On March 31, 2011, Judge Blanche M. Manning of the United States District Court for the Northern District of Illinois issued an order cutting short yet another mass copyright infringement lawsuit in which the plaintiff failed to follow the basic rules that govern the proper procedure for suing multiple defendants. The court severed 799 of the 800 defendants from the case entirely, after many of them (including several Booth Sweet LLP clients) fought back with motions to quash.
Last year, in Millenium TGA, Inc. v. Does 1-800, Case No. 1:10-cv-05603 (N.D. Ill. filed Sept. 2, 2010), Millenium TGA (describing itself as “a pioneering company in the transexual adult entertainment niche”) sued 100 unnamed defendants, alleging they had all infringed its copyrights by downloading and sharing files using BitTorrent; they amended the count upward to 800 defendants on November 8, 2010. Judge Manning initially authorized Millenium to subpoena various Internet service providers to get the defendants’ contact information. But this week, she identified two glaring problems with the lawsuit: Millenium had not shown why all 800 defendants belonged in the case together, or why Illinois was the proper venue for the case.

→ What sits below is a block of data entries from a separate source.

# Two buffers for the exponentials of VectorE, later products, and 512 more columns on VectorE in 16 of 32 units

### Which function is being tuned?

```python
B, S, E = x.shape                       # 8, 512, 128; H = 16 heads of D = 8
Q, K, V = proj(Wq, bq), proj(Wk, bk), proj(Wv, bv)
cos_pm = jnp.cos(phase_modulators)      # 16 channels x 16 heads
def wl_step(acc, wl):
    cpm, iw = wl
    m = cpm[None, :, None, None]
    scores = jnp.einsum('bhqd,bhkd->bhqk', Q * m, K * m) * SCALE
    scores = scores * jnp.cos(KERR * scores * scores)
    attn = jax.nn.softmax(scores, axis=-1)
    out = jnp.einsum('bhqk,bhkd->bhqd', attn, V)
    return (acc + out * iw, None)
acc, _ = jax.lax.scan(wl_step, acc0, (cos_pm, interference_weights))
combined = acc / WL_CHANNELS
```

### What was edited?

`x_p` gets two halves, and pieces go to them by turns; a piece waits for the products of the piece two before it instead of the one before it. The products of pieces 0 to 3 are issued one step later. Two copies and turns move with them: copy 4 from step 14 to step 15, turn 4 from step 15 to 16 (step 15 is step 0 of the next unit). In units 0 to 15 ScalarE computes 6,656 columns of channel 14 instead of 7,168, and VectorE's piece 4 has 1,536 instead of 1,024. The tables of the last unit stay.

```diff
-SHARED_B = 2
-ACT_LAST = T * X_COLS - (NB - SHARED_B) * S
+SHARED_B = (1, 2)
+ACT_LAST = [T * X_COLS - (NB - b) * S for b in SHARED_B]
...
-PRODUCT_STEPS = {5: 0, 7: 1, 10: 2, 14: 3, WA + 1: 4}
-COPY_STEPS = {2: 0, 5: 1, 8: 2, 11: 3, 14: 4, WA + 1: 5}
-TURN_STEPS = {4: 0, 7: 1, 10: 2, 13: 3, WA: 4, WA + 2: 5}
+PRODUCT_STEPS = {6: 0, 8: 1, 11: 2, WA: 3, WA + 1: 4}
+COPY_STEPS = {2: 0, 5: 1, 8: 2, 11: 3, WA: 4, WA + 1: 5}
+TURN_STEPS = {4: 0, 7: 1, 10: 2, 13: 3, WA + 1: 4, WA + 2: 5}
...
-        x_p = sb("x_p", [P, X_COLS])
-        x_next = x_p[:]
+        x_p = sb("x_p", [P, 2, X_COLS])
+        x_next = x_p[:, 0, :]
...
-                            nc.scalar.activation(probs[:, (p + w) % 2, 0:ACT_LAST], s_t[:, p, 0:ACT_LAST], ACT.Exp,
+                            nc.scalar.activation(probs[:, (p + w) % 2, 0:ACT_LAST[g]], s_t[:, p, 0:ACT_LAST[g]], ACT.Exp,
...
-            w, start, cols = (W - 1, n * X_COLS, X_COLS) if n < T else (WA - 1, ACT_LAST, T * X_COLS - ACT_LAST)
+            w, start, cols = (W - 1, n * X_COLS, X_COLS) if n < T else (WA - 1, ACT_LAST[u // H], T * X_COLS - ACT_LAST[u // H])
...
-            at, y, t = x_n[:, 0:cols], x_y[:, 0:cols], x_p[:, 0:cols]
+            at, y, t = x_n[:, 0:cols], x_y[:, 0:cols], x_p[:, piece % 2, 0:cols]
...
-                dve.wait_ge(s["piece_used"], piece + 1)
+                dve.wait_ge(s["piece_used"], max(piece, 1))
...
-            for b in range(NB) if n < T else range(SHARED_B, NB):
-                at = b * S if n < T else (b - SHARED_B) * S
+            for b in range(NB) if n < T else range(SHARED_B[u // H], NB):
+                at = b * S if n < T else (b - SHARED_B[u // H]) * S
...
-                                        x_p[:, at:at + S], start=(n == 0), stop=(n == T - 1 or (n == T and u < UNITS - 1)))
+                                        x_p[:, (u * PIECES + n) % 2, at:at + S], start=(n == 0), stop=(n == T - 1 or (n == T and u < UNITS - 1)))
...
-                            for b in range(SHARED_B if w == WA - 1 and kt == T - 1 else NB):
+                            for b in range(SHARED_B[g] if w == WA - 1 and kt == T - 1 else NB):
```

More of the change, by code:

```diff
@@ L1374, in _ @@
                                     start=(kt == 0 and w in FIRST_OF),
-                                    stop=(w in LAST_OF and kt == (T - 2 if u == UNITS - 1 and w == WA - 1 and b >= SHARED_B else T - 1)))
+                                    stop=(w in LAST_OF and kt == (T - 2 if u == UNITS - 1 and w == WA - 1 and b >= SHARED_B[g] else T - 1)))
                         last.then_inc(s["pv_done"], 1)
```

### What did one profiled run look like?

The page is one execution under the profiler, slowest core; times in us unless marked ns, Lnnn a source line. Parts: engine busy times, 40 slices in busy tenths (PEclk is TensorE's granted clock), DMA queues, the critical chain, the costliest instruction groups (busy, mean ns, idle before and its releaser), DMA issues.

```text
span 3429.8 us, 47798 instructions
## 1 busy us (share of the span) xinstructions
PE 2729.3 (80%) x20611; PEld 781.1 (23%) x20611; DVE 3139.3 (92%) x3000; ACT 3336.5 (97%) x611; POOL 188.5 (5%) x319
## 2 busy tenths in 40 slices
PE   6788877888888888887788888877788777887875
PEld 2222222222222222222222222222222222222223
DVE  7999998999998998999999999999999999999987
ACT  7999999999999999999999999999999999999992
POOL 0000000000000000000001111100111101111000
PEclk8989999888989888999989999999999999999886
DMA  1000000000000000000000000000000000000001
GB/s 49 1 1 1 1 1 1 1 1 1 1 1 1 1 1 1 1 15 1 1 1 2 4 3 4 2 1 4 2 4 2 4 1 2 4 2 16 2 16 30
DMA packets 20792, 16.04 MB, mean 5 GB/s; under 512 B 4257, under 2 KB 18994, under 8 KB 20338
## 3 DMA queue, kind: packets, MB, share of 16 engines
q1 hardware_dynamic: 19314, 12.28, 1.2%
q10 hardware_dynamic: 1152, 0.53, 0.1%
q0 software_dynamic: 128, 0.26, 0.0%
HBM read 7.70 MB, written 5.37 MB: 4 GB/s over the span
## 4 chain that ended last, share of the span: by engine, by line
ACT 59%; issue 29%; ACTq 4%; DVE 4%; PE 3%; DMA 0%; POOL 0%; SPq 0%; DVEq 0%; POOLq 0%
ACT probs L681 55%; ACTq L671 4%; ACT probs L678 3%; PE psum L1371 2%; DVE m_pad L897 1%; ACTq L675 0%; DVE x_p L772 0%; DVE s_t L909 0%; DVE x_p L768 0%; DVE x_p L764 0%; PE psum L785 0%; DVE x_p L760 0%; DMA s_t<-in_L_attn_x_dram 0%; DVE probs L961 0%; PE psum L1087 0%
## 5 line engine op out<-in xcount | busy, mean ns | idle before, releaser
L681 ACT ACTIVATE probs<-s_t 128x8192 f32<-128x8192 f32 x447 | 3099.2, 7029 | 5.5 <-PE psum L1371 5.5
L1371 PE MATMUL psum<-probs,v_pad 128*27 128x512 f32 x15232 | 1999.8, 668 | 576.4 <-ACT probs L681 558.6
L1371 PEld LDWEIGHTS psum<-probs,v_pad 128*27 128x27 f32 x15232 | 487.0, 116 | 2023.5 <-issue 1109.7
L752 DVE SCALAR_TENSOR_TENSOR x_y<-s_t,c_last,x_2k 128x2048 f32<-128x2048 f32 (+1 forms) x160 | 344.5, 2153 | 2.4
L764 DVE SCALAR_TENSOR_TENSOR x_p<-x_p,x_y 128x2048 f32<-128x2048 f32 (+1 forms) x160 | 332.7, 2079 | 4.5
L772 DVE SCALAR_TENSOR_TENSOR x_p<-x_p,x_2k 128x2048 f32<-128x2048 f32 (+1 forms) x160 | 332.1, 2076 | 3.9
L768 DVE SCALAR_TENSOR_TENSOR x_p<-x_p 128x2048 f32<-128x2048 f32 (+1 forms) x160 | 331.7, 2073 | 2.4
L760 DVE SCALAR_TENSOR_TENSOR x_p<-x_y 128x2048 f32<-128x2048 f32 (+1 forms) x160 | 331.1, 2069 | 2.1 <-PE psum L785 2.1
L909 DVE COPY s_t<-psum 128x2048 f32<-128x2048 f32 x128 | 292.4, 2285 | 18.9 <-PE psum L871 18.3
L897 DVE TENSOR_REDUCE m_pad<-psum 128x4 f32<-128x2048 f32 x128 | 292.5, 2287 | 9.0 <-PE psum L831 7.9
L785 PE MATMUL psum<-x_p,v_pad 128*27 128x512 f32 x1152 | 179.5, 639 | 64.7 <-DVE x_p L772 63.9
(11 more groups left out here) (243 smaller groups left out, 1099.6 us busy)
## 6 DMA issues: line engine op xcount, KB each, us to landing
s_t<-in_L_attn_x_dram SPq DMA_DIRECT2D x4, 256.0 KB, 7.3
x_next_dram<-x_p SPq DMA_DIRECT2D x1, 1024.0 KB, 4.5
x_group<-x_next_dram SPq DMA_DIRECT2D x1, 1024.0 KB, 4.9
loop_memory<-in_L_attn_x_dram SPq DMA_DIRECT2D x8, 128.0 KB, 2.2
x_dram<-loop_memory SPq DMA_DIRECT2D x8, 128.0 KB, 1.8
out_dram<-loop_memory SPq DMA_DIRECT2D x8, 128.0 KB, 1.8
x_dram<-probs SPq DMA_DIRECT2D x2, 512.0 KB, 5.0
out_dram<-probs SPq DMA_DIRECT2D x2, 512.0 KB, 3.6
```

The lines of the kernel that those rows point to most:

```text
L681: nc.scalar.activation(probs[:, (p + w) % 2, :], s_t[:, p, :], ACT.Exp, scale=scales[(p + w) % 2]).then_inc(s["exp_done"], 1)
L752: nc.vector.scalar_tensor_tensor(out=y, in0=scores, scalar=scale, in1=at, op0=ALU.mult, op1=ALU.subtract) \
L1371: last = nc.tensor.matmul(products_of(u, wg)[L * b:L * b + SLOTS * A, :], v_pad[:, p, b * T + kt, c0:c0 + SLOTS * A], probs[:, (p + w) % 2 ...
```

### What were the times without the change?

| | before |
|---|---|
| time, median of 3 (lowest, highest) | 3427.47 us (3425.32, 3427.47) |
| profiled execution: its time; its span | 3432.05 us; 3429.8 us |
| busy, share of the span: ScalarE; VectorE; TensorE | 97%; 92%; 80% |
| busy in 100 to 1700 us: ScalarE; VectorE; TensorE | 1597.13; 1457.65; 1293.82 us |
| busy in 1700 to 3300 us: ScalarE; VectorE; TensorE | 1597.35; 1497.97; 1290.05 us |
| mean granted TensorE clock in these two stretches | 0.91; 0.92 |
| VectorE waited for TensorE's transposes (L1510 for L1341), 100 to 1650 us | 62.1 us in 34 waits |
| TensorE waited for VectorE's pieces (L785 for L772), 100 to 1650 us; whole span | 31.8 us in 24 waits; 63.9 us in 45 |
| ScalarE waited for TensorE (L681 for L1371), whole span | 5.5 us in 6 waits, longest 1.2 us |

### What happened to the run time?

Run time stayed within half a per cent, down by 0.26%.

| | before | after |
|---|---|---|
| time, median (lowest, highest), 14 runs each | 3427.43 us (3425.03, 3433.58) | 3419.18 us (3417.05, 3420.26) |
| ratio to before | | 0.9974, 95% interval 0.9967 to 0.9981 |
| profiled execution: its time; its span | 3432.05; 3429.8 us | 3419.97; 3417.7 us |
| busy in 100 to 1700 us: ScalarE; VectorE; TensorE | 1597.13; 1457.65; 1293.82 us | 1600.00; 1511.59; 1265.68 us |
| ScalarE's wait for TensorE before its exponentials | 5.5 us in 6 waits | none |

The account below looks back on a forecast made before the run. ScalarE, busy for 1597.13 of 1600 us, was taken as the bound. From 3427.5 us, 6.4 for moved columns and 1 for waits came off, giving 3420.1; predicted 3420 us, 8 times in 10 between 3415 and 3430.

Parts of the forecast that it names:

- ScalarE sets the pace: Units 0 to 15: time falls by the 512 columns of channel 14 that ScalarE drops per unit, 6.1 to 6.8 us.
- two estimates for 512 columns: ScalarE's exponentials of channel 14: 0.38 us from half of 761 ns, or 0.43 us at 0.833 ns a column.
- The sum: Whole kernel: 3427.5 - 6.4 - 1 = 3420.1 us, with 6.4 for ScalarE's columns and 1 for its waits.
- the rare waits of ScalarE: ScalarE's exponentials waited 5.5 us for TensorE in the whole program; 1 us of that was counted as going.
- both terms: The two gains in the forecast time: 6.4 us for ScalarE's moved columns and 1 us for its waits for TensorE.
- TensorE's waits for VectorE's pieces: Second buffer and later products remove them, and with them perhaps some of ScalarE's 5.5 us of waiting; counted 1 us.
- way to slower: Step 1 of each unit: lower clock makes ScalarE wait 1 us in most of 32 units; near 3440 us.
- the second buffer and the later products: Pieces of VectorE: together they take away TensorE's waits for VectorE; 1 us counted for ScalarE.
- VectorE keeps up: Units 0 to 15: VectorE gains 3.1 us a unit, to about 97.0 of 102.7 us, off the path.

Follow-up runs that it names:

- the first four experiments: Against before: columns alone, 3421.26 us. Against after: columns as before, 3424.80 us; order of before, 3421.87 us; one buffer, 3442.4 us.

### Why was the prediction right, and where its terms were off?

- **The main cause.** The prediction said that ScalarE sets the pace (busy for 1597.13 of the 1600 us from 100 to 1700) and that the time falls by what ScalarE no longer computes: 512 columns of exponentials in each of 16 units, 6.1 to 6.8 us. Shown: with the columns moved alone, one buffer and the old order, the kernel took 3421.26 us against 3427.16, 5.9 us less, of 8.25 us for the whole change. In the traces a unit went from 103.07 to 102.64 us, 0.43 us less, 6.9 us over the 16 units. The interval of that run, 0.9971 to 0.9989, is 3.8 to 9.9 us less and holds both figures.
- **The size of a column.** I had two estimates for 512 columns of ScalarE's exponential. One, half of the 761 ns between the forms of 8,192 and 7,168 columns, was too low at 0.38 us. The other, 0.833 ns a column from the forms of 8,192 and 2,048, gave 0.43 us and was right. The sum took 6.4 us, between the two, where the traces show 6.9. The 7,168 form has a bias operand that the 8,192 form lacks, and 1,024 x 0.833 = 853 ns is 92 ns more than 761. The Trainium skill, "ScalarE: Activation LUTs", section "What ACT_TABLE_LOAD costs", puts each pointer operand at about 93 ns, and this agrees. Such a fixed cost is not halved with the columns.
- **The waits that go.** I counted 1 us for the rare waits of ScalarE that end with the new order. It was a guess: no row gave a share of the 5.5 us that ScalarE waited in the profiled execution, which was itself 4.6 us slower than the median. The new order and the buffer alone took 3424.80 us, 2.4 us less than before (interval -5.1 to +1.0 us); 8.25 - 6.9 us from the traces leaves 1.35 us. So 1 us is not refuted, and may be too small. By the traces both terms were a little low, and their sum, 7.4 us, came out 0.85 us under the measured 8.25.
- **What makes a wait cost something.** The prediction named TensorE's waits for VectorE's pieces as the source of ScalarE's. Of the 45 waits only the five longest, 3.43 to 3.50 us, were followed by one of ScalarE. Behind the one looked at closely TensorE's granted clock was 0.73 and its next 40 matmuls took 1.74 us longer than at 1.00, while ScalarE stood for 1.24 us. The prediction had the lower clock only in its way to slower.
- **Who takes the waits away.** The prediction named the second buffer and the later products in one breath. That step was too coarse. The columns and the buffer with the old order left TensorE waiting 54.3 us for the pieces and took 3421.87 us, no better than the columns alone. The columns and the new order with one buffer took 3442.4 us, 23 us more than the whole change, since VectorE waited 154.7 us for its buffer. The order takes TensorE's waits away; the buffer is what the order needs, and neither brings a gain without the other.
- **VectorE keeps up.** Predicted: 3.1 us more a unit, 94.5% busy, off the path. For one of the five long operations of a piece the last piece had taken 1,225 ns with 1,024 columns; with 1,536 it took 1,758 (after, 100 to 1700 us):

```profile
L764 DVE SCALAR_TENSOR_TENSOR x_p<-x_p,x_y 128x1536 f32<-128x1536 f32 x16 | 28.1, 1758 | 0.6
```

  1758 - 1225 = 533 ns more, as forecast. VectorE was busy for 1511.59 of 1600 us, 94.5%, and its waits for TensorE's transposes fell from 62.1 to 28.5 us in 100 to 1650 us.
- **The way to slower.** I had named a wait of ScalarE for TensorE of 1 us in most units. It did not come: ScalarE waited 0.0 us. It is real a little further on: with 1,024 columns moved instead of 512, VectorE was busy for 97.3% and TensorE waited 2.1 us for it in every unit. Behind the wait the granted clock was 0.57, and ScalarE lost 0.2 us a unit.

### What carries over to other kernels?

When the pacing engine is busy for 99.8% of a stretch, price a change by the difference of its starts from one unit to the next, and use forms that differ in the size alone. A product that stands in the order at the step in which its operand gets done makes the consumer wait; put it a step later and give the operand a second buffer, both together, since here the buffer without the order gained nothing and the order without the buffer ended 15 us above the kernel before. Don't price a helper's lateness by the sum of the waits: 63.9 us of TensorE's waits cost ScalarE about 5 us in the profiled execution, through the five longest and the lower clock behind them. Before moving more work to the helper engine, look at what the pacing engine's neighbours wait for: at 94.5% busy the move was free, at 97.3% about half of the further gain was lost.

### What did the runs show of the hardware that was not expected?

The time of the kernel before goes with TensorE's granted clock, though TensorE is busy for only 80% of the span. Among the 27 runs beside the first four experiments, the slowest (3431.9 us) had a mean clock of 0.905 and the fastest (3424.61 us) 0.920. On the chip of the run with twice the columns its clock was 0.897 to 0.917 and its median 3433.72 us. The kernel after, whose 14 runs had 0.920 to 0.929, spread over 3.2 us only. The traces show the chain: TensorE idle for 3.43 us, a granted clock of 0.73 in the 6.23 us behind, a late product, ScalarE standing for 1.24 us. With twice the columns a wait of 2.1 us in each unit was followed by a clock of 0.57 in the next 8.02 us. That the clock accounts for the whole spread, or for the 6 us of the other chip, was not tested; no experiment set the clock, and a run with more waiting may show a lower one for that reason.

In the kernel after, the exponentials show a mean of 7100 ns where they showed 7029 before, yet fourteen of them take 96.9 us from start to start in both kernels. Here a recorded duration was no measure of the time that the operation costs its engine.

Improper Joinder. Under Federal Rule of Civil Procedure 20(a)(2), a plaintiff can sue more than one defendant in the same case if “(A) any right to relief is asserted against them jointly, severally, or in the alternative with respect to or arising out of the same transaction, occurrence, or series of transactions or occurrences; and (B) any question of law or fact common to all defendants will arise in the action.” But when the plaintiff claims to have been harmed by different defendants in different ways – for example, accusing defendants of downloading different files – the defendants don’t have the kind of common relationship that supports joining their claims in the same lawsuit. Judge Manning extensively quoted from cases cited in Booth Sweet’s motion to quash, agreeing with the reasoning and concluding that the Rule had not been satisfied.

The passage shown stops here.